Pasukan Belanda bergerak ke Jakarta dan Bandung untuk menguasai Jawa Barat, dan dari Surabaya untuk menguasai Madura dan wilayah Jawa Timur serta gerakan-gerakan pasukan yang lebih kecil mengamankan wilayah Semarang. Di Agresi Militer I, Belanda berhasil menguasai tempat di kota-kota, sedangkan Indonesia menguasi daerah di luar kota.
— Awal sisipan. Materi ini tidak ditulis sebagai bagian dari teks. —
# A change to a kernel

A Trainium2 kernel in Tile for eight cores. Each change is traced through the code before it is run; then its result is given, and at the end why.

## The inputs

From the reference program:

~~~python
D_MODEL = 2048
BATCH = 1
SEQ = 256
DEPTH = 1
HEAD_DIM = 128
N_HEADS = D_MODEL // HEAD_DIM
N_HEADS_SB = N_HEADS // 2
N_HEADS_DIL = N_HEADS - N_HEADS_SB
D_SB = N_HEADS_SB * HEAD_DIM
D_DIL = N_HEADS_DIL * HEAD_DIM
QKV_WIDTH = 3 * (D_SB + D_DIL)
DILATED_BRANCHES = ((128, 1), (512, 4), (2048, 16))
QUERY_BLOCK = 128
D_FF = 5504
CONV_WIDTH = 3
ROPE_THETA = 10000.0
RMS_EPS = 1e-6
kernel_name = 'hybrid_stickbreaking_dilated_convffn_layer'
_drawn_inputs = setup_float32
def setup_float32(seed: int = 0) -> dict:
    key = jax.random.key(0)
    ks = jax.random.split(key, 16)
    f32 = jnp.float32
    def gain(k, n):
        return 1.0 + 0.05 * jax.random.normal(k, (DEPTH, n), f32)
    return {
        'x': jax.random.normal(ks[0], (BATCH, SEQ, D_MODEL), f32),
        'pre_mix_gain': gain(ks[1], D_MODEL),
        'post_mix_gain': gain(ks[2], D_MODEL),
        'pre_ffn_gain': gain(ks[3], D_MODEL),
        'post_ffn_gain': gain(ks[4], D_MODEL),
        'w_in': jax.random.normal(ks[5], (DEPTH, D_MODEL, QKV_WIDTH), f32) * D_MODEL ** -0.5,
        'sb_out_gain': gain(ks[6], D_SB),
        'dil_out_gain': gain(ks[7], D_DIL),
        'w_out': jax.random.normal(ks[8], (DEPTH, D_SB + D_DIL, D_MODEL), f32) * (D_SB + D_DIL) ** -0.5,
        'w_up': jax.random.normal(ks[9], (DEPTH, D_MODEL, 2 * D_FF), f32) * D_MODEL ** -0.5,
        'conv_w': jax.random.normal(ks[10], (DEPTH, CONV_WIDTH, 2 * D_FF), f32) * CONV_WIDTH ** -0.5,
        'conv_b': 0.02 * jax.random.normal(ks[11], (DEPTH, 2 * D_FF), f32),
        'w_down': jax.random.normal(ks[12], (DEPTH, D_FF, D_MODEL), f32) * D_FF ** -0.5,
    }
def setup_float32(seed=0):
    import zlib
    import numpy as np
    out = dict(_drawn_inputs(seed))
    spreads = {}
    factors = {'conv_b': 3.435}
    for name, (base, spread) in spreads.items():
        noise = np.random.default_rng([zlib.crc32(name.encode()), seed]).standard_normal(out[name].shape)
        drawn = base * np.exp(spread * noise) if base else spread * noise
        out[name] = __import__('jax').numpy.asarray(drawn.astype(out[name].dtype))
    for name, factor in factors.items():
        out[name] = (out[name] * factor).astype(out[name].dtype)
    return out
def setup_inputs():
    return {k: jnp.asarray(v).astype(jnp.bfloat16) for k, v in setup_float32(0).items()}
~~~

Pasukan TNI memutuskan mundur ke pedalaman sambil menjalankan taktik bumi hangus dan taktik gerilya.

Kepala Museum menuturkan, berbekal pesawat peninggalan Jepang, TNI Angkatan Udara melancarkan Operasi Udara, dengan menyerang kedudukan Belanda di Semarang, Salatiga dan Ambarawa.

“Walaupun tidak menghancurkan sama sekali tangsi Belanda, gaung keberanian elang muda dalam Operasi Udara berhasil membangkitkan moral bangsa Indonesia dalam melawan Belanda. Selain itu, melalui Operasi Udara pula, bangsa Indonesia ingin menunjukkan kepada Belanda bahwa TNI masih ada,” tutur Kepala Museum.

Untuk mengenang pengabdian jenis pesawat Guntai dalam kancah Perang Kemerdekaan, yang sisa-sisanya ditemukan di Babo atau Fak-fak Irian Barat itu, setelah direstorasi, pada tahun 1987 diabadikan di Museum Pusat TNI Angkatan Udara Dirgantara Mandala.